Actually, there is one “tool” you do need, and should incorporate into the discussion process after you’ve read the book or section under consideration a few times together. That tool is the rest of the Bible. The whole canon of Scripture is your indispensable guide to understanding each part. Many modern Bibles include a cross-reference system; some of these references are more valuable than others, but figure out which ones are the most fruitful, and read those passages (with their full contexts!) aloud too. Commentaries, too, are useful in this context, because they can point out theological parallels and connections that are too macro-scale to fit into the cross-reference system.
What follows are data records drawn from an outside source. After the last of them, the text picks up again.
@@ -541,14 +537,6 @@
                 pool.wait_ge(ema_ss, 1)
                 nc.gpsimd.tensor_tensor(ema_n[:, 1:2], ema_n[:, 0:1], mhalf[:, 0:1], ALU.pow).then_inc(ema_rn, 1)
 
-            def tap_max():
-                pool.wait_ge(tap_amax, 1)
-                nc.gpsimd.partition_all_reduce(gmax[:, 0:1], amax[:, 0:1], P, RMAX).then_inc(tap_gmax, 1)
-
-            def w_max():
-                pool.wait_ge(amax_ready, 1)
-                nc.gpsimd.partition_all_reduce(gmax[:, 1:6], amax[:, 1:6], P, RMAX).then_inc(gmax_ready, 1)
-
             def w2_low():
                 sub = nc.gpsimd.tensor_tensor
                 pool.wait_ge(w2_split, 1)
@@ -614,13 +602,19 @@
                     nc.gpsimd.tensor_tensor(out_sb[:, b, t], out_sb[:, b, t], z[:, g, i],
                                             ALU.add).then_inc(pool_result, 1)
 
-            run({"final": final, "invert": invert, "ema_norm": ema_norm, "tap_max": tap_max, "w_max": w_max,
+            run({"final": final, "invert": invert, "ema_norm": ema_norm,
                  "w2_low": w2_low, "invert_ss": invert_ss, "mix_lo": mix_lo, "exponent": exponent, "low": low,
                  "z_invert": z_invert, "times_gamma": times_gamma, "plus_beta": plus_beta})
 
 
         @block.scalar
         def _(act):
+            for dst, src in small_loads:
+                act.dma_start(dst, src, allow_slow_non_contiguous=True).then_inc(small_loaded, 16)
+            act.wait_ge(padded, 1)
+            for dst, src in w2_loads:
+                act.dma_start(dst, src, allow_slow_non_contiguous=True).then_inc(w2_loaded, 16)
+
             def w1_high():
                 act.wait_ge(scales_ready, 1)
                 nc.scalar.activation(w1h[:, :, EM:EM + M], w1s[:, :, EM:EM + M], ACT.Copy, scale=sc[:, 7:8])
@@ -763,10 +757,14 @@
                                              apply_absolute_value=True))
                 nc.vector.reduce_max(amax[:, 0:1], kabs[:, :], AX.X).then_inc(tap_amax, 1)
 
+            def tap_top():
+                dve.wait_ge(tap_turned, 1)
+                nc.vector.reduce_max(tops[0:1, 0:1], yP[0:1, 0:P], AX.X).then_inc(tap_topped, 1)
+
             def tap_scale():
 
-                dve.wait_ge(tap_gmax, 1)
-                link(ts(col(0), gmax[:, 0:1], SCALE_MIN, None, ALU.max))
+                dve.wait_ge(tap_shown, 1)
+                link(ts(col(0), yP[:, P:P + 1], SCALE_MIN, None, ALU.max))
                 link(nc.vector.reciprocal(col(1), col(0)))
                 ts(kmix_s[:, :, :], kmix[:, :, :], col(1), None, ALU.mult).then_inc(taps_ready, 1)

But most of all, use your own intuitions developed through reading the Bible: “this bit here sounds awfully like…” is the right instinct to follow. Commentaries and cross-references are really only useful insofar as they build up your own biblical literacy and instincts. Let the different parts of the canon speak to and about one another.
And, incidentally, as you do this, don’t worry overmuch about historical questions of whether or not “the writer of Book X knew and was referencing Book Y.” For modern people, these kinds of questions are red herrings that lead us astray from the actual task of understanding the words in the canon. Of course the words emerge from a historical setting. They are still in our Bibles because generations of the faithful following God’s Way realized that these words transcended (without obviating) the particularities of their original historical settings and were speaking to them, with divine import and power, in the divine Now: “as long as it is called ‘Today.'” Rather settle for trusting a) the intentionality of the canon’s later editors and compilers, who definitely knew what they were doing, and b) the divine intentionality of the Spirit of God in guiding the authors, editors, and compilers through that process.